▽
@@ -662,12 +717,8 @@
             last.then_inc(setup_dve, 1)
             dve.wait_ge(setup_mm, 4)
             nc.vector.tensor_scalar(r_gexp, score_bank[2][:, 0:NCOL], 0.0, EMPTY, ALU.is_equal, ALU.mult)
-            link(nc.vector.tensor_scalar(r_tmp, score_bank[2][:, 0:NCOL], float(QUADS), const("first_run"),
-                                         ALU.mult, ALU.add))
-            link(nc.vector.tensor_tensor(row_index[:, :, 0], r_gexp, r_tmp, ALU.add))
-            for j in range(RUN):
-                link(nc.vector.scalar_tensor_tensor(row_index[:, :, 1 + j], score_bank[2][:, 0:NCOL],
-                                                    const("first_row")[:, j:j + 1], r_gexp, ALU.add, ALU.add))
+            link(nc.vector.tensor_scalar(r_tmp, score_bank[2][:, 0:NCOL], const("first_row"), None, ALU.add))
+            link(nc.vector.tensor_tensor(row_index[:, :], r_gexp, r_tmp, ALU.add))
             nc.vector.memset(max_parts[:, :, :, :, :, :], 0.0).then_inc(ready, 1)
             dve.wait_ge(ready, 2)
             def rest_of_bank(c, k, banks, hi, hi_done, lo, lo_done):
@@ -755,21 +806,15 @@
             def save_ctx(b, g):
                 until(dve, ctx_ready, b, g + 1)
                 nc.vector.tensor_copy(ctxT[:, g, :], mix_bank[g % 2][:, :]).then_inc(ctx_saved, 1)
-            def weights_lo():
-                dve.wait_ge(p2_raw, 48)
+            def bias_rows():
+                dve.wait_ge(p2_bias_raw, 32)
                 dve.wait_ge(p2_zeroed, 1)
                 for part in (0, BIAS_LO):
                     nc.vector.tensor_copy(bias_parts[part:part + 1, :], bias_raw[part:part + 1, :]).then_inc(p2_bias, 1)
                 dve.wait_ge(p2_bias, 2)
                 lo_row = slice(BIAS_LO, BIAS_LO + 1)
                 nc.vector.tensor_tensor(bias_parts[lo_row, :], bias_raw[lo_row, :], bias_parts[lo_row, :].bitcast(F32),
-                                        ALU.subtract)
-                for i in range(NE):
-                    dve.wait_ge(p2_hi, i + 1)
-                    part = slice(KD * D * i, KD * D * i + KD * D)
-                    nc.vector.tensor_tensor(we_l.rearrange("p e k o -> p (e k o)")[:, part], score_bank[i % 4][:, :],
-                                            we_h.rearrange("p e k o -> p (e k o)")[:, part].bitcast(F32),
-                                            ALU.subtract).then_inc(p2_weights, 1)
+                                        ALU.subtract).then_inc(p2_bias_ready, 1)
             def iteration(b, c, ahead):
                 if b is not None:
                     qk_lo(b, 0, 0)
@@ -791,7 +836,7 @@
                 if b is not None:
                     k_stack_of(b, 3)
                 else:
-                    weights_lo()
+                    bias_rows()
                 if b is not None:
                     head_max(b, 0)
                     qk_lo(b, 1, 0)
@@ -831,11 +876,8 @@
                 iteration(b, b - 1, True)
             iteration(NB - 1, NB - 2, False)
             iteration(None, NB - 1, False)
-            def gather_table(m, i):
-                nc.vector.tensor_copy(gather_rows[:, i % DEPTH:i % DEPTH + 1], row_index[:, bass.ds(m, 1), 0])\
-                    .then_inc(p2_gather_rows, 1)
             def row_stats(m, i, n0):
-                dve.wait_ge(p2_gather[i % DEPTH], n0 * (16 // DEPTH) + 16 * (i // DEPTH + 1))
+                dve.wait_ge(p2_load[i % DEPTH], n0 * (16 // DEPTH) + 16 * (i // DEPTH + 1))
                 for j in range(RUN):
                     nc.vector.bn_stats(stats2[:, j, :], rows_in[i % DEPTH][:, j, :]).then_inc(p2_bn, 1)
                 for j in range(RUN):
△
■ AIM OF THE TASK: Give an exact copy of all the data shown above.

■ TASK ANSWER:
@@ -662,12 +717,8 @@
             last.then_inc(setup_dve, 1)
             dve.wait_ge(setup_mm, 4)
             nc.vector.tensor_scalar(r_gexp, score_bank[2][:, 0:NCOL], 0.0, EMPTY, ALU.is_equal, ALU.mult)
-            link(nc.vector.tensor_scalar(r_tmp, score_bank[2][:, 0:NCOL], float(QUADS), const("first_run"),
-                                         ALU.mult, ALU.add))
-            link(nc.vector.tensor_tensor(row_index[:, :, 0], r_gexp, r_tmp, ALU.add))
-            for j in range(RUN):
-                link(nc.vector.scalar_tensor_tensor(row_index[:, :, 1 + j], score_bank[2][:, 0:NCOL],
-                                                    const("first_row")[:, j:j + 1], r_gexp, ALU.add, ALU.add))
+            link(nc.vector.tensor_scalar(r_tmp, score_bank[2][:, 0:NCOL], const("first_row"), None, ALU.add))
+            link(nc.vector.tensor_tensor(row_index[:, :], r_gexp, r_tmp, ALU.add))
             nc.vector.memset(max_parts[:, :, :, :, :, :], 0.0).then_inc(ready, 1)
             dve.wait_ge(ready, 2)
             def rest_of_bank(c, k, banks, hi, hi_done, lo, lo_done):
@@ -755,21 +806,15 @@
             def save_ctx(b, g):
                 until(dve, ctx_ready, b, g + 1)
                 nc.vector.tensor_copy(ctxT[:, g, :], mix_bank[g % 2][:, :]).then_inc(ctx_saved, 1)
-            def weights_lo():
-                dve.wait_ge(p2_raw, 48)
+            def bias_rows():
+                dve.wait_ge(p2_bias_raw, 32)
                 dve.wait_ge(p2_zeroed, 1)
                 for part in (0, BIAS_LO):
                     nc.vector.tensor_copy(bias_parts[part:part + 1, :], bias_raw[part:part + 1, :]).then_inc(p2_bias, 1)
                 dve.wait_ge(p2_bias, 2)
                 lo_row = slice(BIAS_LO, BIAS_LO + 1)
                 nc.vector.tensor_tensor(bias_parts[lo_row, :], bias_raw[lo_row, :], bias_parts[lo_row, :].bitcast(F32),
-                                        ALU.subtract)
-                for i in range(NE):
-                    dve.wait_ge(p2_hi, i + 1)
-                    part = slice(KD * D * i, KD * D * i + KD * D)
-                    nc.vector.tensor_tensor(we_l.rearrange("p e k o -> p (e k o)")[:, part], score_bank[i % 4][:, :],
-                                            we_h.rearrange("p e k o -> p (e k o)")[:, part].bitcast(F32),
-                                            ALU.subtract).then_inc(p2_weights, 1)
+                                        ALU.subtract).then_inc(p2_bias_ready, 1)
             def iteration(b, c, ahead):
                 if b is not None:
                     qk_lo(b, 0, 0)
@@ -791,7 +836,7 @@
                 if b is not None:
                     k_stack_of(b, 3)
                 else:
-                    weights_lo()
+                    bias_rows()
                 if b is not None:
                     head_max(b, 0)
                     qk_lo(b, 1, 0)
@@ -831,11 +876,8 @@
                 iteration(b, b - 1, True)
             iteration(NB - 1, NB - 2, False)
             iteration(None, NB - 1, False)
-            def gather_table(m, i):
-                nc.vector.tensor_copy(gather_rows[:, i % DEPTH:i % DEPTH + 1], row_index[:, bass.ds(m, 1), 0])\
-                    .then_inc(p2_gather_rows, 1)
             def row_stats(m, i, n0):
-                dve.wait_ge(p2_gather[i % DEPTH], n0 * (16 // DEPTH) + 16 * (i // DEPTH + 1))
+                dve.wait_ge(p2_load[i % DEPTH], n0 * (16 // DEPTH) + 16 * (i // DEPTH + 1))
                 for j in range(RUN):
                     nc.vector.bn_stats(stats2[:, j, :], rows_in[i % DEPTH][:, j, :]).then_inc(p2_bn, 1)
                 for j in range(RUN):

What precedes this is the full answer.